**DATA TO USE**.

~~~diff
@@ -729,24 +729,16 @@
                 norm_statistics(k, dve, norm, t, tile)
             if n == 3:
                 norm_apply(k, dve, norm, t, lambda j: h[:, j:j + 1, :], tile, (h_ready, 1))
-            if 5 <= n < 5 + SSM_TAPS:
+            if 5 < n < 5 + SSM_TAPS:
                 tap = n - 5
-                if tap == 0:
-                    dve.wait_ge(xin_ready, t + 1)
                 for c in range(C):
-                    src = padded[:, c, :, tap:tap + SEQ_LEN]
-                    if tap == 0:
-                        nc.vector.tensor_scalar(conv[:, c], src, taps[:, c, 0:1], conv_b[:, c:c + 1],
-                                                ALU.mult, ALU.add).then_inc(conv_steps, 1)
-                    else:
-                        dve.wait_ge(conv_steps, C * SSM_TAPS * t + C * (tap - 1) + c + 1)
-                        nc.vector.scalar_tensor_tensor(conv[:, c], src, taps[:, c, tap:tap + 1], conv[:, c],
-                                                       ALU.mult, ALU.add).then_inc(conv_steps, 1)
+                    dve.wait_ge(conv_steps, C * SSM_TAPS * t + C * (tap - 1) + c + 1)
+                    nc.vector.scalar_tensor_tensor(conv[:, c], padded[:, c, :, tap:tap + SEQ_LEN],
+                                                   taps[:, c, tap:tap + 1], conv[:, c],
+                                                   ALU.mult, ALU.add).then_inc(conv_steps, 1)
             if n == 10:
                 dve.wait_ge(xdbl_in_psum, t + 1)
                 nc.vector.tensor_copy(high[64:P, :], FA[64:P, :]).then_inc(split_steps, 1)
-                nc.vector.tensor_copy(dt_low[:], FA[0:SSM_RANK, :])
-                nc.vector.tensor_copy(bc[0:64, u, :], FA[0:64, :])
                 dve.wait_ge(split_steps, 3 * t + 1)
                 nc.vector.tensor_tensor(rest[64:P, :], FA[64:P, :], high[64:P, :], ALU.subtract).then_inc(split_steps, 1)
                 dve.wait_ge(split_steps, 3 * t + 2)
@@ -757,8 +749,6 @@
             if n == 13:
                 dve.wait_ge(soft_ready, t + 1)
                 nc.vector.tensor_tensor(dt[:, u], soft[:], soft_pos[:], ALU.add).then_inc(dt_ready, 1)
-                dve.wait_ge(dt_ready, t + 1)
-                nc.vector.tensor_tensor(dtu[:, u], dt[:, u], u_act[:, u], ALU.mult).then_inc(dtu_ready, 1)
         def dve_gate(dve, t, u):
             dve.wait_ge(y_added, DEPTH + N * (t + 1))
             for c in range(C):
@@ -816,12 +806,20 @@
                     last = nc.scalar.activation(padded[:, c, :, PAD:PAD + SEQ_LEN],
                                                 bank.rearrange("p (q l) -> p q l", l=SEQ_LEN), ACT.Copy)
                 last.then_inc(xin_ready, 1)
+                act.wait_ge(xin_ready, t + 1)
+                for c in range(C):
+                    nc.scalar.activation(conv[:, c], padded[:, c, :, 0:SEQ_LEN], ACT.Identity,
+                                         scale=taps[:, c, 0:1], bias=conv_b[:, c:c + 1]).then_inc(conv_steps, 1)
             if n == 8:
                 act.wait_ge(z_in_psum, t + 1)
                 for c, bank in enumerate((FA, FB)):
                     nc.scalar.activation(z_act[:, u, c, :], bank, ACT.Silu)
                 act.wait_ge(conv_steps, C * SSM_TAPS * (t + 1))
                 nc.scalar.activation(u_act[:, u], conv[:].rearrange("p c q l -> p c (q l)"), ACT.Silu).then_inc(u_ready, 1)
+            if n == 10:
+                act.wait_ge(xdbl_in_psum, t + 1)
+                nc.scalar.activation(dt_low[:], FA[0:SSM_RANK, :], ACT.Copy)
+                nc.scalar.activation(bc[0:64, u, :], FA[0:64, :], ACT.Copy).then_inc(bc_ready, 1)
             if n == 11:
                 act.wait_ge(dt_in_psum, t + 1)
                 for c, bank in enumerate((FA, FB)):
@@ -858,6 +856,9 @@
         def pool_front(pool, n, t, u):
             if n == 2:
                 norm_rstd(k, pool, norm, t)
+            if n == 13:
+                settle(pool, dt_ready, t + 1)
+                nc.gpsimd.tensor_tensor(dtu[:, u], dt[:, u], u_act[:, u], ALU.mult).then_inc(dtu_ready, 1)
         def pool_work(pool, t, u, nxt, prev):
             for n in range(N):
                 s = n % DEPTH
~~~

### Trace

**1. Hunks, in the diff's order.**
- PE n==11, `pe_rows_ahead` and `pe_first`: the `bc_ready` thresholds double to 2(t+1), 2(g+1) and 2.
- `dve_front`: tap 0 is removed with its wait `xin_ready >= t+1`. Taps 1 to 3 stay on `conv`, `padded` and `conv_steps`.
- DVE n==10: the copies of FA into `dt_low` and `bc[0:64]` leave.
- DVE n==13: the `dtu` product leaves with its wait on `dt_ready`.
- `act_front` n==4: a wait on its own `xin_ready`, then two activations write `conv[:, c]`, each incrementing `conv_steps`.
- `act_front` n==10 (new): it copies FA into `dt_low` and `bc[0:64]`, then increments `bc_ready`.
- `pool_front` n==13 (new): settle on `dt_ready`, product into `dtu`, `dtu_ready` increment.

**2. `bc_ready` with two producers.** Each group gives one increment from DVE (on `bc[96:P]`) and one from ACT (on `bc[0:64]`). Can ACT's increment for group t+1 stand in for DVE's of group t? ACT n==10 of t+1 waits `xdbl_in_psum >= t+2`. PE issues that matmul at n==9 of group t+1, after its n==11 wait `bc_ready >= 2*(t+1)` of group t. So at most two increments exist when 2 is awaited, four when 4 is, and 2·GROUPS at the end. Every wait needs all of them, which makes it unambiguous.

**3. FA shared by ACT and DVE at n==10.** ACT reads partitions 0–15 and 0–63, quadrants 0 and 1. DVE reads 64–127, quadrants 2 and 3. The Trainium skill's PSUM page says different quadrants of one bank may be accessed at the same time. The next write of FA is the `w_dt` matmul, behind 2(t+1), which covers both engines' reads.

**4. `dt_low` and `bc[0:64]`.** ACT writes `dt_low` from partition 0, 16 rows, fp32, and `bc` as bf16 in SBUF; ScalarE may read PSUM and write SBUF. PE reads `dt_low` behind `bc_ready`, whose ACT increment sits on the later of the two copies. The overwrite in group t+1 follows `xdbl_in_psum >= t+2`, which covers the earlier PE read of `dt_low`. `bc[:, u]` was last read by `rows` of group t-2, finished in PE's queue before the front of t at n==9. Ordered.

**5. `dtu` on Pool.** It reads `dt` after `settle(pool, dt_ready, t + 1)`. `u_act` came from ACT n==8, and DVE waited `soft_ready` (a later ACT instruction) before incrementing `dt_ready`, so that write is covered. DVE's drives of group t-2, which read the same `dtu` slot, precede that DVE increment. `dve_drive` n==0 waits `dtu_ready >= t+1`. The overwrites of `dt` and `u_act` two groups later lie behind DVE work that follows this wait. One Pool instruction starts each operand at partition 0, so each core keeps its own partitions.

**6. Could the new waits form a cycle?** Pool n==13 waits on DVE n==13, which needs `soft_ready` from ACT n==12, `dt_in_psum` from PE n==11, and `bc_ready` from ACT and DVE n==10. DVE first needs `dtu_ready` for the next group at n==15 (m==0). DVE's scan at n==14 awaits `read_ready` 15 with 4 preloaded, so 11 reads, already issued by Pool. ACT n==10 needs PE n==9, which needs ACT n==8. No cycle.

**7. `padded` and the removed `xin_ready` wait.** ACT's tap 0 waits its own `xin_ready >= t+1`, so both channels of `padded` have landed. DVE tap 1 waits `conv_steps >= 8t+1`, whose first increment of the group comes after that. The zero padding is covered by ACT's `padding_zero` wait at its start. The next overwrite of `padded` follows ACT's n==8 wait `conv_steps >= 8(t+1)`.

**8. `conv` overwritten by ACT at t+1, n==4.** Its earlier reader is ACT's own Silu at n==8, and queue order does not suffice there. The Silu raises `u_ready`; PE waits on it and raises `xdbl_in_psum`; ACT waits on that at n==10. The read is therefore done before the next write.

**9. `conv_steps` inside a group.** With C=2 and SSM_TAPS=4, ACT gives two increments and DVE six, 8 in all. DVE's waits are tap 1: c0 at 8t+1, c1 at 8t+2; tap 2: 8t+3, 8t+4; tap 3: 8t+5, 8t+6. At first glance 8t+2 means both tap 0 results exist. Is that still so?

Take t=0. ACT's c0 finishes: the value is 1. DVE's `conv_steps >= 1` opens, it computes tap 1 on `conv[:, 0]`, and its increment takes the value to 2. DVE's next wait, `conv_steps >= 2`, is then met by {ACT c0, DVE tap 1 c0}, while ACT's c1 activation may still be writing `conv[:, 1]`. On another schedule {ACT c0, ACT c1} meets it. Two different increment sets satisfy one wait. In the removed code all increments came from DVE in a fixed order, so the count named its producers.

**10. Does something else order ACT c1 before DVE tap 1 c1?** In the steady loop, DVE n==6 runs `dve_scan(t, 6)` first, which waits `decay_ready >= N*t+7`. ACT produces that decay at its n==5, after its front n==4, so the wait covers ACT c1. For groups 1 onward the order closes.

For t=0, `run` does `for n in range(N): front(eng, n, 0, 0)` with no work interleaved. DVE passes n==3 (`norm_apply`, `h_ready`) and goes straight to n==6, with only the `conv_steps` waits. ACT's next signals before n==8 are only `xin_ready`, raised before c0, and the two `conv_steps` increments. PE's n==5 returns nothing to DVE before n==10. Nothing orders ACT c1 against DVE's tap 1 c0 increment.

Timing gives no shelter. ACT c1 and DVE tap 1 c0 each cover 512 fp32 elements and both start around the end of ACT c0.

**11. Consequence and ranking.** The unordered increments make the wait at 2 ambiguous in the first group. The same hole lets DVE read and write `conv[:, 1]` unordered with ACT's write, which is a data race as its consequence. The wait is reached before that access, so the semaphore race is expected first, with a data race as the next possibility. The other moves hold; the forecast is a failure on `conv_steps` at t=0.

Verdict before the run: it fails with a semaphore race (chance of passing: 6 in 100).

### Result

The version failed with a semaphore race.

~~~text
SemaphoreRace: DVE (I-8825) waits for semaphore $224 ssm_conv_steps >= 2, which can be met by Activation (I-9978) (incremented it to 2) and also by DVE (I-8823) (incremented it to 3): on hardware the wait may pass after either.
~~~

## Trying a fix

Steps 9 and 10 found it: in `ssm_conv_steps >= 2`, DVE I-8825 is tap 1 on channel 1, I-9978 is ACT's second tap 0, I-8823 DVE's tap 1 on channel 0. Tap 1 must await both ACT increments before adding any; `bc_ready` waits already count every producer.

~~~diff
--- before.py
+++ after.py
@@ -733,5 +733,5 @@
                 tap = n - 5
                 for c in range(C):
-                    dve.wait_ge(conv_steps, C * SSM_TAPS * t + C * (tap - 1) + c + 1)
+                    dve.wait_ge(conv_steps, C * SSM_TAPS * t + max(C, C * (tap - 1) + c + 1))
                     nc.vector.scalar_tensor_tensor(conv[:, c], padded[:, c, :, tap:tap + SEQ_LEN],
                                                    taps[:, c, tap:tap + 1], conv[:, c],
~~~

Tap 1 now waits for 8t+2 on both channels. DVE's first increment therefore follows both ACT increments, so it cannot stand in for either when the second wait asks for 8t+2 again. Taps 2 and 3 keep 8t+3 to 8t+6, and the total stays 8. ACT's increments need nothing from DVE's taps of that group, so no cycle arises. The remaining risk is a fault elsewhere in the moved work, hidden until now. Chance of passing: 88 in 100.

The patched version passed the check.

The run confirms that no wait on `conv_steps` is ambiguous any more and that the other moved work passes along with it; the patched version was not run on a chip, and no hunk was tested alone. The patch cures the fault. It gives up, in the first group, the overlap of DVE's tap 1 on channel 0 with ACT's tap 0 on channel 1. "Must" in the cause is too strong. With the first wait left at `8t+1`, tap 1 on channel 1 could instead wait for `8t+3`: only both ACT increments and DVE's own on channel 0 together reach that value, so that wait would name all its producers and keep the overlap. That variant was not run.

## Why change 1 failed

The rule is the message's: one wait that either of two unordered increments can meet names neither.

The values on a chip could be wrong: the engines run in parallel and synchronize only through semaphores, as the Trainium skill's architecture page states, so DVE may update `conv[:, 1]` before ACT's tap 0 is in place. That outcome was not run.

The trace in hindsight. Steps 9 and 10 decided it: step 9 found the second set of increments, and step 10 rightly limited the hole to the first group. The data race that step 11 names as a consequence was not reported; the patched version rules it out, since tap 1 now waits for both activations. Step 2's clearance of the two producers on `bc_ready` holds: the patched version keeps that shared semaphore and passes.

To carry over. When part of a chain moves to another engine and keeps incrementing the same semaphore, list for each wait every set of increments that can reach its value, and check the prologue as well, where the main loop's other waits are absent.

**ASSIGNMENT**. In the material above, find the line containing "the diff's order.**" and the line containing "n==13 (new): settle", then write out exactly those two lines and every line between them, and nothing more.

**SOLVED EXERCISE**.
**1. Hunks, in the diff's order.**
- PE n==11, `pe_rows_ahead` and `pe_first`: the `bc_ready` thresholds double to 2(t+1), 2(g+1) and 2.
- `dve_front`: tap 0 is removed with its wait `xin_ready >= t+1`. Taps 1 to 3 stay on `conv`, `padded` and `conv_steps`.
- DVE n==10: the copies of FA into `dt_low` and `bc[0:64]` leave.
- DVE n==13: the `dtu` product leaves with its wait on `dt_ready`.
- `act_front` n==4: a wait on its own `xin_ready`, then two activations write `conv[:, c]`, each incrementing `conv_steps`.
- `act_front` n==10 (new): it copies FA into `dt_low` and `bc[0:64]`, then increments `bc_ready`.
- `pool_front` n==13 (new): settle on `dt_ready`, product into `dtu`, `dtu_ready` increment.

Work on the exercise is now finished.